3 QUESTIONS À… Benoit TESTE, Secrétaire général de la FSU

Par Benoit HUBERT

Benoit HUBERT : L’instabilité politique actuelle impacte l’ensemble de la société et génère confusion et mal-être. Un des rôles du syndicalisme n’est-il pas de donner des repères à l’ensemble de la population ? Dans ce contexte, comment se situe la FSU, quelles actions mène-t-elle ?

Benoit TESTE : La crise politique est grave et inquiétante dans ce qu’elle peut produire de dégoût pour la chose publique et au final d’approfondissement de la crise démocratique. Comme une impression que quel que soit le vote émis ou les luttes menées, nous sommes soumis à un éternel recommencement des politiques d’austérité.

Notre stratégie dans la période récente a consisté à faire en sorte que ce soient les intersyndicales qui, d’une certaine manière, incarnent la stabilité : les gouvernements passent, les urgences sociales demeurent. Cela s’est vu en particulier le 5 décembre où nous avons joué tout notre rôle pour réunir 7 des 8 syndicats autour des revendications salariales et d’opposition aux jours de carence, cela a permis le succès de la mobilisation et donc que le sujet de la fonction publique en général se réinvite sur le devant de la scène. De manière générale, l’activité et la revendication participent à nourrir, dans le débat public, la construction d’alternatives économiques et sociales.

B. H. : La Fonction publique est depuis de nombreuses années l’objet d’attaques très dures, encore plus vives depuis l’arrivée d’E. Macron au pouvoir. Comment la FSU analyse-t-elle cette volonté de destruction ? Vers quelles pistes de travail, d’organisation, de mobilisations se diriger pour remettre au cœur les services publics et la Fonction publique ?

B. T. : La Fonction publique est au croisement de deux détestations : celle des libéraux qui la voient comme un coût insupportable et celle de l’extrême droite qui identifie les fonctionnaires, à qui le statut garantit leur citoyenneté, leur carrière et leur indépendance, à des parasites. Le libéralisme rêve d’une fonction publique croupion, l’extrême droite d’une fonction publique d’allégeance.

Nous avons donc un travail colossal à mener qui est de l’ordre du combat de civilisation. Montrer et démontrer que la fonction publique est au cœur du pacte social, que l’indépendance des fonctionnaires garantie par le statut est un bienfait pour l’agent pour un exercice serein de son métier, mais aussi pour l’usager qui a ainsi le droit de s’adresser à un fonctionnaire intègre, compétent, indépendant, dans le cadre d’une société qui prend soin de l’autre, qui éduque, protège, accompagne, répare. Il faut mobiliser les personnels mais aussi toute la population.

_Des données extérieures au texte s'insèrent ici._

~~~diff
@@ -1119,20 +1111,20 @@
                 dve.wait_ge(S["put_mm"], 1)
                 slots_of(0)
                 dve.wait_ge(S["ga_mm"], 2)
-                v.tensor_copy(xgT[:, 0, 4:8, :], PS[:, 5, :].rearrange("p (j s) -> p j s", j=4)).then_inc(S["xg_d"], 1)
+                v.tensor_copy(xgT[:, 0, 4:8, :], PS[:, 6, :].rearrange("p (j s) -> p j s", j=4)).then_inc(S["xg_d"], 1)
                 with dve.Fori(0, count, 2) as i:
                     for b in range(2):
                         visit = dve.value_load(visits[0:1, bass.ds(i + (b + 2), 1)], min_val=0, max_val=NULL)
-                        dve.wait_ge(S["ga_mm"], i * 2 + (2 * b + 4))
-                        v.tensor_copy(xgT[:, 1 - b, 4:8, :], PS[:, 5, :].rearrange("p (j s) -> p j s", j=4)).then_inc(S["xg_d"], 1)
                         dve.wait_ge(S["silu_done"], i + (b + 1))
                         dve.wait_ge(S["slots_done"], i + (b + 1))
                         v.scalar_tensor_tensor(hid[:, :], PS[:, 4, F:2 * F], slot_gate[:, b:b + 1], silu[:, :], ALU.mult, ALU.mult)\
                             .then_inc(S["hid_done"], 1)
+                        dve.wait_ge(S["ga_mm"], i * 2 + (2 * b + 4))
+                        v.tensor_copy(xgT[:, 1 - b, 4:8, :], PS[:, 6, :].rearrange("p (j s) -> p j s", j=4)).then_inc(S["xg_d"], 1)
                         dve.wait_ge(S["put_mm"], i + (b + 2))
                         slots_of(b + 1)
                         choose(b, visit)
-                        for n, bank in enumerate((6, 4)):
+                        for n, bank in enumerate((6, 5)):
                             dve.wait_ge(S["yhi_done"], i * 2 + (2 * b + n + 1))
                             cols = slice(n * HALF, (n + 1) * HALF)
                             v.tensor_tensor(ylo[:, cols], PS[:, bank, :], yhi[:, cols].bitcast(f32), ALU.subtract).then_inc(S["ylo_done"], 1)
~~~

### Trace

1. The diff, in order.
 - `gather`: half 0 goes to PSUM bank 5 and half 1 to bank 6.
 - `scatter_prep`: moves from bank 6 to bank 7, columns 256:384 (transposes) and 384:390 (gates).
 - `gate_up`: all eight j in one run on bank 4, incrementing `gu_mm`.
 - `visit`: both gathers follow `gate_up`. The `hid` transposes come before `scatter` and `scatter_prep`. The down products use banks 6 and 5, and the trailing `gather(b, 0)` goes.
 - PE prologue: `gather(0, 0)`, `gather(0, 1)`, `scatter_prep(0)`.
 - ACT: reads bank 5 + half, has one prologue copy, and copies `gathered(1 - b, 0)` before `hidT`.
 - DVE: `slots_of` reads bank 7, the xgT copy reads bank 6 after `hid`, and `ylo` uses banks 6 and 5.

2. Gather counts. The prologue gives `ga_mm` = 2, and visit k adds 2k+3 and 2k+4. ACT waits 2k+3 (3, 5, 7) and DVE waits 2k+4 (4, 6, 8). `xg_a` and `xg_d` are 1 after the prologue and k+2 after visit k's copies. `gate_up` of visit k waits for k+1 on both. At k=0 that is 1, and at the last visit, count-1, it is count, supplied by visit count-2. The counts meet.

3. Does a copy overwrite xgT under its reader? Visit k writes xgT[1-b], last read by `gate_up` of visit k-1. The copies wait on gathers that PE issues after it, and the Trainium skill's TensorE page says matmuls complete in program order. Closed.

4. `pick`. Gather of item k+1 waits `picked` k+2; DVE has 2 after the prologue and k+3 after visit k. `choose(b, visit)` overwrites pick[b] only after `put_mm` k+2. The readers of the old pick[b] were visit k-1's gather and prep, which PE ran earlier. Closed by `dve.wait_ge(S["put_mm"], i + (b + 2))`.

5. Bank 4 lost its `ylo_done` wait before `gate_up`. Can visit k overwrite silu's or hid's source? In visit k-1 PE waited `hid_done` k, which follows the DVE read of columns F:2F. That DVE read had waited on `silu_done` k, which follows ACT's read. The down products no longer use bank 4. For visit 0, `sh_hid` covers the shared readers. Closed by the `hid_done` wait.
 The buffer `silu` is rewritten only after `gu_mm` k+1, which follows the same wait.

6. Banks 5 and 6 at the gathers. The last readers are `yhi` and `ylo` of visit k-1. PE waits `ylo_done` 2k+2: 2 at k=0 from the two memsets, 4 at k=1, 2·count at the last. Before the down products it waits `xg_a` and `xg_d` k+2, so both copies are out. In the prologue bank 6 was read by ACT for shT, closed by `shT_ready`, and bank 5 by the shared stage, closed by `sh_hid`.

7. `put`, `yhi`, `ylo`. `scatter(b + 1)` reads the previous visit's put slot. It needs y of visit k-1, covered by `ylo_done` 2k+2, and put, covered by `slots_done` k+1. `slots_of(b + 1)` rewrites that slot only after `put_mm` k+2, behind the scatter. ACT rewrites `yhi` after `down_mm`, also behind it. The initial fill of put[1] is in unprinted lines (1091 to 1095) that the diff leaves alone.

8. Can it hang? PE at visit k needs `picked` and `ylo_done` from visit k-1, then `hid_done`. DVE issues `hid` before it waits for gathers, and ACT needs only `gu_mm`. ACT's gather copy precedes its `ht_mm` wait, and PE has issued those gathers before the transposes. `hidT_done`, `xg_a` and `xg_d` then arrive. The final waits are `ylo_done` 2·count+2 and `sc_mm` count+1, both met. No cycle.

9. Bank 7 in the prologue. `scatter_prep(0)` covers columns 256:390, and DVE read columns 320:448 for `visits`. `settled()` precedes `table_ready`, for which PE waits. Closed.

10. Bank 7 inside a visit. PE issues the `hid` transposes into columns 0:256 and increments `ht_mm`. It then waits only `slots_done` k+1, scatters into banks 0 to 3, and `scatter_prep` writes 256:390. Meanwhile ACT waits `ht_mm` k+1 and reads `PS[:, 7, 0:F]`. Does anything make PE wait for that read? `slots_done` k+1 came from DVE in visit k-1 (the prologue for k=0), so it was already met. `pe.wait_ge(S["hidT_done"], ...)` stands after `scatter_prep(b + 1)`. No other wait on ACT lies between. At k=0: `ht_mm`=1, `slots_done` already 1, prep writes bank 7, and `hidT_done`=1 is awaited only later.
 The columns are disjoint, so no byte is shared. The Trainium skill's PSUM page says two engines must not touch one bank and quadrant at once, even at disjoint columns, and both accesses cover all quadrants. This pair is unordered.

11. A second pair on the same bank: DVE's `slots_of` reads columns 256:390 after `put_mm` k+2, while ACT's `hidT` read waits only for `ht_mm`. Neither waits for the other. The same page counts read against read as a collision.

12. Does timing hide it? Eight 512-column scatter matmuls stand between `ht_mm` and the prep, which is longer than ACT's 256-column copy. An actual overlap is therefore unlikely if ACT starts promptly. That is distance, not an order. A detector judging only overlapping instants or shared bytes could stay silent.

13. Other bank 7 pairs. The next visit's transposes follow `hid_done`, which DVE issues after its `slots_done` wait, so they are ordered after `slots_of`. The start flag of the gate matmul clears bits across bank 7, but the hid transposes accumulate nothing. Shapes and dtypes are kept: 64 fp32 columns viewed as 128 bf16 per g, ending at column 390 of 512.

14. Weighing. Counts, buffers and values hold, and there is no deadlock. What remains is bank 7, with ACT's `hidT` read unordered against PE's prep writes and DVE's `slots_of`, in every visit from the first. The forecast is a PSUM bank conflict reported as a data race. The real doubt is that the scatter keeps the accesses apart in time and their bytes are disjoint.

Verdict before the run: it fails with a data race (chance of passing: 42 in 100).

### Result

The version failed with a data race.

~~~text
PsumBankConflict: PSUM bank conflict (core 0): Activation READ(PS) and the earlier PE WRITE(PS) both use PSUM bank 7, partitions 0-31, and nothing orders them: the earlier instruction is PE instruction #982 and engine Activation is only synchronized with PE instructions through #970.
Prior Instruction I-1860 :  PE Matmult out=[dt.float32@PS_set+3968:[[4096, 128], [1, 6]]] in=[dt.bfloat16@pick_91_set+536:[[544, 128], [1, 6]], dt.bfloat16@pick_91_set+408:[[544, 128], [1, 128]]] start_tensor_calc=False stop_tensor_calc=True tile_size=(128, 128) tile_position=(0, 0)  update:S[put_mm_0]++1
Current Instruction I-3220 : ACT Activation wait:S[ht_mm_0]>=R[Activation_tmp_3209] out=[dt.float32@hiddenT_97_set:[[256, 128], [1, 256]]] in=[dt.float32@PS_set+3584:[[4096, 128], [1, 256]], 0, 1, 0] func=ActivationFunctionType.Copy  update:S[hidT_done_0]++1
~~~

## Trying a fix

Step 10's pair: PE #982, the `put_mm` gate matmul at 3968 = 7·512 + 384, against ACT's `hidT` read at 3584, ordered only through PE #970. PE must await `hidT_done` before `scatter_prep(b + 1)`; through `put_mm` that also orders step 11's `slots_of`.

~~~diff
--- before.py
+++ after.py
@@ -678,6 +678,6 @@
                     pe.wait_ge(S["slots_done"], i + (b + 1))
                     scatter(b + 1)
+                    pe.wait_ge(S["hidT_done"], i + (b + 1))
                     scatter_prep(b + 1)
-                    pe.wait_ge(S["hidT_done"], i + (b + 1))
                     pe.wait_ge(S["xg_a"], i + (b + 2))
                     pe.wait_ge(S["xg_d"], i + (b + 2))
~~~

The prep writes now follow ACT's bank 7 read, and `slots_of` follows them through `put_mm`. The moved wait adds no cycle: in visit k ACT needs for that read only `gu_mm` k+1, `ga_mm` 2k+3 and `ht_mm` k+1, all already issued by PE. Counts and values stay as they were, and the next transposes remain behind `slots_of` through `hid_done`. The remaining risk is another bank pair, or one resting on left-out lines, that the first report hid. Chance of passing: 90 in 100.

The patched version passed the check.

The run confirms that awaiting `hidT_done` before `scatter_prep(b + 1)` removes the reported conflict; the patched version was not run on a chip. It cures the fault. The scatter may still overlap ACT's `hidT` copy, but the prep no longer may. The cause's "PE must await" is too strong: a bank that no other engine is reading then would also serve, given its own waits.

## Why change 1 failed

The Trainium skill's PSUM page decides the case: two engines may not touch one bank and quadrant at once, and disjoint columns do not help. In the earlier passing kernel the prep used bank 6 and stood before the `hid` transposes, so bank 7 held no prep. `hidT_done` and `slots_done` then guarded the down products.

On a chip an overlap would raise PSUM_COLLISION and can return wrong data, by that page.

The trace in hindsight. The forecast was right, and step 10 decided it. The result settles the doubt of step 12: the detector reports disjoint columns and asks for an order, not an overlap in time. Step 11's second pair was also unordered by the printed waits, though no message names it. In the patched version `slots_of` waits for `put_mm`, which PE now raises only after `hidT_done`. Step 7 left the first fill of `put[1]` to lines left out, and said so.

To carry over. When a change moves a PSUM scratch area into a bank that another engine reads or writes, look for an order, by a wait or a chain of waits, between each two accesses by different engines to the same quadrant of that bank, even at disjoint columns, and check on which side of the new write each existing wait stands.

B. H. : Comment se dessine l’avenir de la FSU et de ses SN dans ce combat essentiel ?

B. T. : L’avenir est conditionné à notre capacité à obtenir des avancées sociales au bénéfice de tous et toutes, et je suis persuadé que c’est possible. Quand nous créons les conditions de l’unité et du rassemblement, alors nous obtenons des victoires syndicales. Certes, celles-ci sont souvent partielles, voir en particulier la « dénaturation » à défaut d’abandon, des mesures « choc des savoirs ». Même sur la réforme repoussant l’âge de la retraite à 64 ans, nous n’avons certes pas gagné, mais le simple fait qu’elle reste deux ans après un caillou dans les chaussures macronistes est à mettre à l’actif de nos luttes et maintient l’espoir d’obtenir satisfaction sur la revendication d’abrogation.

Nous devons avoir conscience que c’est notre syndicalisme qui est précisément attaqué dans la période. Car d’une part il a à cœur d’être au plus près des réalités concrètes des métiers et constitue donc un insupportable « renvoi au réel » pour qui veut nier la nécessité de meilleures conditions de travail, d’emploi, de rémunération. Ensuite parce que le fait de se confronter aux réalités du quotidien des collègues ne nous empêche pas, bien au contraire, d’agir en faveur d’un changement « radical » de société. Là encore nous constituons un contre-pouvoir et sommes donc spécifiquement visés pour cela. Un syndicalisme de métier, de lutte, de transformation sociale et à vocation majoritaire : vaste mais nécessaire programme ! Pour le mettre en œuvre, il nous faut tout à la fois développer la FSU et mettre en place des cadres qui nous permettent d’approfondir le travail en commun avec les syndicats qui partagent ce projet, le travail que nous menons avec la CGT produit déjà des effets très positifs, mais n’est pas exclusif de ce que nous pouvons faire avec d’autres : je crois beaucoup en tous cas, que nous devons et avons les capacités de créer en toutes circonstances les conditions d’une unité entraînante et dynamisante pour inverser le cours des choses car nous avons la force du nombre.